Besides this increase in demand for chips, there is also a structural change in the end market. “For 20 years, the main end user has been the consumer. But now the industry can return to a situation where companies and governments drive demand,” Nystedt said. “While consumers want low-cost products, businesses and governments expect quality. This could change the price structure.

Chip executives therefore believe that comparisons with past industry models, which have seen cyclical declines every two to four years on average, are insufficient.
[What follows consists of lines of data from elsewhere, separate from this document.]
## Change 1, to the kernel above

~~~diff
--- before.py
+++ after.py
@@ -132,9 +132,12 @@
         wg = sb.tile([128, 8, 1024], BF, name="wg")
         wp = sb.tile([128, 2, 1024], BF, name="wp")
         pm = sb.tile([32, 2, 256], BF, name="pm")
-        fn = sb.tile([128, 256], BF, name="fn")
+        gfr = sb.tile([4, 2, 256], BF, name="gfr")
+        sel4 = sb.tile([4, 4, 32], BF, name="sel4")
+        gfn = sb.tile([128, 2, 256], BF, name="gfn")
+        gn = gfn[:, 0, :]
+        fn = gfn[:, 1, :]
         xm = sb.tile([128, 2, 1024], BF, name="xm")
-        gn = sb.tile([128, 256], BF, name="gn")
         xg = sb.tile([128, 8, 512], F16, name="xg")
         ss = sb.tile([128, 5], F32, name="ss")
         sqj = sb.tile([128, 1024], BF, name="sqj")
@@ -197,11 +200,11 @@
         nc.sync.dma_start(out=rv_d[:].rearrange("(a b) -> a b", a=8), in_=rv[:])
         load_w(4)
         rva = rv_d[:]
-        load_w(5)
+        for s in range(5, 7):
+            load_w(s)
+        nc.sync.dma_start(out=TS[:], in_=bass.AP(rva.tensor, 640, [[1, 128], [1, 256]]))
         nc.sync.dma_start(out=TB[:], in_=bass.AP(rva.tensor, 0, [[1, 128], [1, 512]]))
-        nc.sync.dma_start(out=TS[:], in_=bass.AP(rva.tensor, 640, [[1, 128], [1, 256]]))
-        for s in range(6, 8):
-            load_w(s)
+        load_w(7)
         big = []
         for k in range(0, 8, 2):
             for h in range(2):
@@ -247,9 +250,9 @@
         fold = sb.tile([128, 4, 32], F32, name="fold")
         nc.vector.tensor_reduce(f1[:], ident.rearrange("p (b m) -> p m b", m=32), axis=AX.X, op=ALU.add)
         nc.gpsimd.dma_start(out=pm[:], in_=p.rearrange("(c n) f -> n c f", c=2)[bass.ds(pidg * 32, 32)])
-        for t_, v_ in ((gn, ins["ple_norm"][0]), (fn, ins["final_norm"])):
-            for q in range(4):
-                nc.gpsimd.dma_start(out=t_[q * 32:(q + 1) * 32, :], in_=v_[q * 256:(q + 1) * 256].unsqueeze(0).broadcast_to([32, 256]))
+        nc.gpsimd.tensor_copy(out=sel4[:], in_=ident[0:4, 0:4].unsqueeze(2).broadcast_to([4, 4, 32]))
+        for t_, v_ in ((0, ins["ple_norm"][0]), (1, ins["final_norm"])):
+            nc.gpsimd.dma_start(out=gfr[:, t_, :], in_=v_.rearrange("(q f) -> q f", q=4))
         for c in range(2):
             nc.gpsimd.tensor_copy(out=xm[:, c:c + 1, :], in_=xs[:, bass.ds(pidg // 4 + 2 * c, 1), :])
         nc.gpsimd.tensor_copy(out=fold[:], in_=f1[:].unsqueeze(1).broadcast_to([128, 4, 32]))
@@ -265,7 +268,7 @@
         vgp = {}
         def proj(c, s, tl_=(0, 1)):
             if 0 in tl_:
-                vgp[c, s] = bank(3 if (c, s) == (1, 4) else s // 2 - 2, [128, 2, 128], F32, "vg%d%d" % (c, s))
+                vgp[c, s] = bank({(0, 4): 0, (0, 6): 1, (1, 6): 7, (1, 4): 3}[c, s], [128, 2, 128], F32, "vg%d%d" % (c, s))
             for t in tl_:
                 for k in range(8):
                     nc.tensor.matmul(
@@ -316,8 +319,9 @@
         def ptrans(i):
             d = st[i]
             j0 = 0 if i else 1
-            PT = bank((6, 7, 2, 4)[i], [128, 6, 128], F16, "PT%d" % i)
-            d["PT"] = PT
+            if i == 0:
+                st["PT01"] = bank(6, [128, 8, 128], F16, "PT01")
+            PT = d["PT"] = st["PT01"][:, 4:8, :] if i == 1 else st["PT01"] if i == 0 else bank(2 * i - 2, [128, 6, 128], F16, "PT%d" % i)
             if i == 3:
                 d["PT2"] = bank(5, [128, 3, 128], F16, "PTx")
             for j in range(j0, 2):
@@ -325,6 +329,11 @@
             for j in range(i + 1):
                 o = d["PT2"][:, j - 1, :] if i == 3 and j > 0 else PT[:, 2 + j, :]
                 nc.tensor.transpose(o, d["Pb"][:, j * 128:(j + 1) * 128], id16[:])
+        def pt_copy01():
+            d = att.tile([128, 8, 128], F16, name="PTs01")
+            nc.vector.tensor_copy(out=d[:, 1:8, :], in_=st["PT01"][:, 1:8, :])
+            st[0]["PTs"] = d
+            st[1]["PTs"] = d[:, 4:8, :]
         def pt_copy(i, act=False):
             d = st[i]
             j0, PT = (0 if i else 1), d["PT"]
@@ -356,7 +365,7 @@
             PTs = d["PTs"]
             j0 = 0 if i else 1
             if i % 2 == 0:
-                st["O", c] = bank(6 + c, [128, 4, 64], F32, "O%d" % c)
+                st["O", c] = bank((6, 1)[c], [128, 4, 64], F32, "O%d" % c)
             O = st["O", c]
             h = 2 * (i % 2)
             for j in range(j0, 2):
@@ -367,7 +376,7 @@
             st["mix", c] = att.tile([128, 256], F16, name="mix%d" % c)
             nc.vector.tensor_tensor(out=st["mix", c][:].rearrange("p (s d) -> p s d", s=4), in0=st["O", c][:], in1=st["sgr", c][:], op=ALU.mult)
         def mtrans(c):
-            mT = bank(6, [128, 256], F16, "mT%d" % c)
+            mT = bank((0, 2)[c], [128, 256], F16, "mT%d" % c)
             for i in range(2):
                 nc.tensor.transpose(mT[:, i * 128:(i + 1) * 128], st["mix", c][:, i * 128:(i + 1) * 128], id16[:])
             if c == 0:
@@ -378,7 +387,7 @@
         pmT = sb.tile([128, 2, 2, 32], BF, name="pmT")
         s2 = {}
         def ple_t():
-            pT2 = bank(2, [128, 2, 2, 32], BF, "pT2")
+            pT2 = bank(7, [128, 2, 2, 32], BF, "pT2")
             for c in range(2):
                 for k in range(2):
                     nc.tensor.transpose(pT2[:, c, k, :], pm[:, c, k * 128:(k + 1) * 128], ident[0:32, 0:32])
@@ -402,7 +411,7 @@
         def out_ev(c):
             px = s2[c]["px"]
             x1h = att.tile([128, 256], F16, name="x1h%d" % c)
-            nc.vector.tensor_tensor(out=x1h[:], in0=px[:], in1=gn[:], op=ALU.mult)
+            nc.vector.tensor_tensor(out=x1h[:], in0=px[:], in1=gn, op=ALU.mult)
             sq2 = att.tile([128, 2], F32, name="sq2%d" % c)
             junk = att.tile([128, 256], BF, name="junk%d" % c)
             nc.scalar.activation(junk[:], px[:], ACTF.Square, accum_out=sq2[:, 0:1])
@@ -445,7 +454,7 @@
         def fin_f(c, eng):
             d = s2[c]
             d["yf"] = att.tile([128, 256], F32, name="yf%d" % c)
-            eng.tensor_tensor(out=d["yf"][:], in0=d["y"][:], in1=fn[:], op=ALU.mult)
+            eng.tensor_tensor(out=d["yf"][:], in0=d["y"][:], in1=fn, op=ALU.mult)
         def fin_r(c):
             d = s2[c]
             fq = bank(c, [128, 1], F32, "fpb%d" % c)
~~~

Moreover, as building state-of-the-art factories becomes increasingly expensive, large capital expenditure increases by TSMC and its rivals Samsung and Intel do not mean equally large increases in capacity.

“Most people would be amazed to see that these investments will result in a 10 to 15 percent increase in capacity per year over the next few years,” said Sebastian Hou, managing director of Neuberger Berman, the investment manager. “That’s probably just enough to meet the increased demand.”

Adding to this dynamic is the weakening of global supply chains as governments from the United States and Europe to Japan and China seek to build local capacity to protect themselves both from geopolitical rivals and risks of disruption such as during the pandemic. This means that customers are likely to stock up on larger chip stocks to ensure they have enough.

“We were very efficient under the globalized supply chain, but the efficiency will go down,” Hou said. “More capacity will be built than was deemed necessary as part of the globalized supply chain.”